■ **Description of the task**:
Using the data that follows, return exactly the lines from the one that contains "PSUM tags mm." through the one that contains "4. Does the", ends included.

■ **Records for the exercise**:

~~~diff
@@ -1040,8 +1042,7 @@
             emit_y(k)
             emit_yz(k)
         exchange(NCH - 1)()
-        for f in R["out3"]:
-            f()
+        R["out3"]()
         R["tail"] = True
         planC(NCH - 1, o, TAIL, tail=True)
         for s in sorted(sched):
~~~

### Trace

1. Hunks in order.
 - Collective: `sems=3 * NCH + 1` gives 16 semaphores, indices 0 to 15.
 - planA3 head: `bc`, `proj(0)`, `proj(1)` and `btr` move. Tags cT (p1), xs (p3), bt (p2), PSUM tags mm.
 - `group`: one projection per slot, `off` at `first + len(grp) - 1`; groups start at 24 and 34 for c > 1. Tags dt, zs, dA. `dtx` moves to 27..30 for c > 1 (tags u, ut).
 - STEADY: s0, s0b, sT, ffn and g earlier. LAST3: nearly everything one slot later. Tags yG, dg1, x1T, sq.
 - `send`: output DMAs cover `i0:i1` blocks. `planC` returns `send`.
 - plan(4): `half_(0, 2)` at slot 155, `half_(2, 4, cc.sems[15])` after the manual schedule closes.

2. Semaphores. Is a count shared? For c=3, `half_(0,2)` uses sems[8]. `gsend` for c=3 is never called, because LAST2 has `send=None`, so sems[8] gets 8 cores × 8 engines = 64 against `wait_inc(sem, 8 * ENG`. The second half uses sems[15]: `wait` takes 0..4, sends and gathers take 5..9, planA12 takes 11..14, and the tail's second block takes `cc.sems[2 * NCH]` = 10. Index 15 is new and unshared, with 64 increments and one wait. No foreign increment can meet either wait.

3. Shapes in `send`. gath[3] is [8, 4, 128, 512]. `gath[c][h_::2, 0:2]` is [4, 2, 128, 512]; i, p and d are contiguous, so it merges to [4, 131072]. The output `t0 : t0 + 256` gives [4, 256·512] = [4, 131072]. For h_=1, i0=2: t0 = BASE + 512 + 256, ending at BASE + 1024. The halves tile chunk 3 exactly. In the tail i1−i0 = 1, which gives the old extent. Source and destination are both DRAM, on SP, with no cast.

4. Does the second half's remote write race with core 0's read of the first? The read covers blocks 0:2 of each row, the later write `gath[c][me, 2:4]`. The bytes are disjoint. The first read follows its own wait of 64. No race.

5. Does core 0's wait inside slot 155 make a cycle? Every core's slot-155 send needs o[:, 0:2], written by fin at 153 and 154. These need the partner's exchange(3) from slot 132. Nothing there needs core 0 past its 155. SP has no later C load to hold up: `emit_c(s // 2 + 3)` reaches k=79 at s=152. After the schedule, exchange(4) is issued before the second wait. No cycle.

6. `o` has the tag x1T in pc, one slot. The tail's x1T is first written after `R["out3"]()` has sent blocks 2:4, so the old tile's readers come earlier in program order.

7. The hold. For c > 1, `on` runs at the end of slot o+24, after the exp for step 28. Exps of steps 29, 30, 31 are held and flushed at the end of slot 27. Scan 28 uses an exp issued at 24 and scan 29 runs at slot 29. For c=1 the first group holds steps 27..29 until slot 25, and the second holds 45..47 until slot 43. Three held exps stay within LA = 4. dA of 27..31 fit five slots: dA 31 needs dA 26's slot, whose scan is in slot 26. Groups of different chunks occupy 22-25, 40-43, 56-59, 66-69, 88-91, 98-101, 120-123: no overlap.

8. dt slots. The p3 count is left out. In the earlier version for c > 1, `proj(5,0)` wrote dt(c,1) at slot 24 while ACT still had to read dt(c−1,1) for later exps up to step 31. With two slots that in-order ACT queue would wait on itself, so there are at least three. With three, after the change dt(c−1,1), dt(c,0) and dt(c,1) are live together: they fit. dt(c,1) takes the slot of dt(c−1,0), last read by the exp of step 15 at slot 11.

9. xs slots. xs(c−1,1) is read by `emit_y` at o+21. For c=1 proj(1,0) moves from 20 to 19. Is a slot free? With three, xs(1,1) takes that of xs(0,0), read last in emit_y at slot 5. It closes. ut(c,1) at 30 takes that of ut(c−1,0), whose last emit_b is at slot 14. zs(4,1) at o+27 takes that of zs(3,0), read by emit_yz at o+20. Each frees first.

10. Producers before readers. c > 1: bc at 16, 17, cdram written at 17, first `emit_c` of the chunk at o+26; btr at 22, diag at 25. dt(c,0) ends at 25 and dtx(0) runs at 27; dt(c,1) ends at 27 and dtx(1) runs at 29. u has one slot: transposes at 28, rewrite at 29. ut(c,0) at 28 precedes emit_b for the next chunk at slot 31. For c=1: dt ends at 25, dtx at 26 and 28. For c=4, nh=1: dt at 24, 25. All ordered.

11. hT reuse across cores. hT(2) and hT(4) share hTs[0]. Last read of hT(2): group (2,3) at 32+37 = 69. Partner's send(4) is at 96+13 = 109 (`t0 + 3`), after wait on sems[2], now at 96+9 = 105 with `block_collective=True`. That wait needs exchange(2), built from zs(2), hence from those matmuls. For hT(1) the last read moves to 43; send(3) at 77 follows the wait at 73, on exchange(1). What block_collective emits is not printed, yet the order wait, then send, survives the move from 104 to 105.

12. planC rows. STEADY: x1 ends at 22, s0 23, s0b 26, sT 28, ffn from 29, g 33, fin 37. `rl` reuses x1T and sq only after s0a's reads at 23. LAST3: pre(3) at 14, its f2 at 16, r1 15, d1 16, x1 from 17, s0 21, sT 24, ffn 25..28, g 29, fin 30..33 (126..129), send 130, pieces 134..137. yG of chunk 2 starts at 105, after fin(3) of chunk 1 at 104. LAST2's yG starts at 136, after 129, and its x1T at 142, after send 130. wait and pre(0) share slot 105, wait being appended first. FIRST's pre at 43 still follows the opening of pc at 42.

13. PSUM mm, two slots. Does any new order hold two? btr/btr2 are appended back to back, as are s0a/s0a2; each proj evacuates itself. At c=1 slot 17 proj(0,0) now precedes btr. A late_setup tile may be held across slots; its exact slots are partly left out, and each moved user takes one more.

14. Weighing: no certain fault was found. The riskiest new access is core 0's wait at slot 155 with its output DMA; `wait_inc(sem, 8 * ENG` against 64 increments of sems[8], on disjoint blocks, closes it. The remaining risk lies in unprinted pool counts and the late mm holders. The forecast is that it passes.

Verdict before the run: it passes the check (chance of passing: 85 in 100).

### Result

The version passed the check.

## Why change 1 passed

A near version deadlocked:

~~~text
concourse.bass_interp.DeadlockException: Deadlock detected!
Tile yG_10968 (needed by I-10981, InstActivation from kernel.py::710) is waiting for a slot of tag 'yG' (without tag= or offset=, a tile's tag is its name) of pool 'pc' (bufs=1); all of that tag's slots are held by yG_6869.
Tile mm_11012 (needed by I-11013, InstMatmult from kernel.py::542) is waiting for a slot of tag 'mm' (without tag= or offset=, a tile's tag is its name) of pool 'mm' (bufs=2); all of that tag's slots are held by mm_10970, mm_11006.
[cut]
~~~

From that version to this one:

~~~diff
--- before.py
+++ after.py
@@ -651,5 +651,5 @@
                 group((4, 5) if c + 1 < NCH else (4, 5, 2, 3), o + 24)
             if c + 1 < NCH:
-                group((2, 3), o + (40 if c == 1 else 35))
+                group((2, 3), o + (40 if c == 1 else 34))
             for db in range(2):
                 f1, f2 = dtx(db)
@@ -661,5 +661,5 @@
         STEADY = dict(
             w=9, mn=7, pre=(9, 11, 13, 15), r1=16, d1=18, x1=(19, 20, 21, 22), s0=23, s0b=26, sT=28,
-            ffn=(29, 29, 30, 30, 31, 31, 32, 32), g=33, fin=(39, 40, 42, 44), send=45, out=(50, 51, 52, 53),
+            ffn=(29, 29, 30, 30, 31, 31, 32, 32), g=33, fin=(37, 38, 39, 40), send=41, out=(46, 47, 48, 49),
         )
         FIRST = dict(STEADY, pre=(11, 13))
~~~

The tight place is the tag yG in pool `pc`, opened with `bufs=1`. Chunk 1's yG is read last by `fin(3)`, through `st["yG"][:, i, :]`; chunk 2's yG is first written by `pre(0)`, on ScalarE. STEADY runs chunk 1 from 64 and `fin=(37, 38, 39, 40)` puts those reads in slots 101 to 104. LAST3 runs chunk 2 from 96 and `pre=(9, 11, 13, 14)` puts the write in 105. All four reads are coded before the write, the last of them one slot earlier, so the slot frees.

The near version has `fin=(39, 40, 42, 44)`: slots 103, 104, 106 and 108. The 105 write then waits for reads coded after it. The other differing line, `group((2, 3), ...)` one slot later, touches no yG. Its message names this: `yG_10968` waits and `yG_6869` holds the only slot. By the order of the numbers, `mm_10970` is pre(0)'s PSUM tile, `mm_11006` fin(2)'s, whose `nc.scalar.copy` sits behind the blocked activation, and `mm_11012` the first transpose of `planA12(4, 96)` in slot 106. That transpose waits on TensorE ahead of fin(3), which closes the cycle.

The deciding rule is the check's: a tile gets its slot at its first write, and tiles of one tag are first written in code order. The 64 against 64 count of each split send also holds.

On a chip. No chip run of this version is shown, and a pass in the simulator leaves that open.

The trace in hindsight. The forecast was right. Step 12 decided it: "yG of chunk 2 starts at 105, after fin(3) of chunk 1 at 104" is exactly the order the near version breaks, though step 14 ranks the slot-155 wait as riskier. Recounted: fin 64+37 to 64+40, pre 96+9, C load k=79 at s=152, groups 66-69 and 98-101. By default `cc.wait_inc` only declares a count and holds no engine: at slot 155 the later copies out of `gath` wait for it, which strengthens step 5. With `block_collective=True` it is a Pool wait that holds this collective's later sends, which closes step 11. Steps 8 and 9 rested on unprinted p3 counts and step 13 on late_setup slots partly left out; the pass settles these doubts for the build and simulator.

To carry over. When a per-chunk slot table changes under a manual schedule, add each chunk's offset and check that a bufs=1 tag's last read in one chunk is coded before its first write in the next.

■ **Written response**:
 - planA3 head: `bc`, `proj(0)`, `proj(1)` and `btr` move. Tags cT (p1), xs (p3), bt (p2), PSUM tags mm.
 - `group`: one projection per slot, `off` at `first + len(grp) - 1`; groups start at 24 and 34 for c > 1. Tags dt, zs, dA. `dtx` moves to 27..30 for c > 1 (tags u, ut).
 - STEADY: s0, s0b, sT, ffn and g earlier. LAST3: nearly everything one slot later. Tags yG, dg1, x1T, sq.
 - `send`: output DMAs cover `i0:i1` blocks. `planC` returns `send`.
 - plan(4): `half_(0, 2)` at slot 155, `half_(2, 4, cc.sems[15])` after the manual schedule closes.

2. Semaphores. Is a count shared? For c=3, `half_(0,2)` uses sems[8]. `gsend` for c=3 is never called, because LAST2 has `send=None`, so sems[8] gets 8 cores × 8 engines = 64 against `wait_inc(sem, 8 * ENG`. The second half uses sems[15]: `wait` takes 0..4, sends and gathers take 5..9, planA12 takes 11..14, and the tail's second block takes `cc.sems[2 * NCH]` = 10. Index 15 is new and unshared, with 64 increments and one wait. No foreign increment can meet either wait.

3. Shapes in `send`. gath[3] is [8, 4, 128, 512]. `gath[c][h_::2, 0:2]` is [4, 2, 128, 512]; i, p and d are contiguous, so it merges to [4, 131072]. The output `t0 : t0 + 256` gives [4, 256·512] = [4, 131072]. For h_=1, i0=2: t0 = BASE + 512 + 256, ending at BASE + 1024. The halves tile chunk 3 exactly. In the tail i1−i0 = 1, which gives the old extent. Source and destination are both DRAM, on SP, with no cast.

4. Does the second half's remote write race with core 0's read of the first? The read covers blocks 0:2 of each row, the later write `gath[c][me, 2:4]`. The bytes are disjoint. The first read follows its own wait of 64. No race.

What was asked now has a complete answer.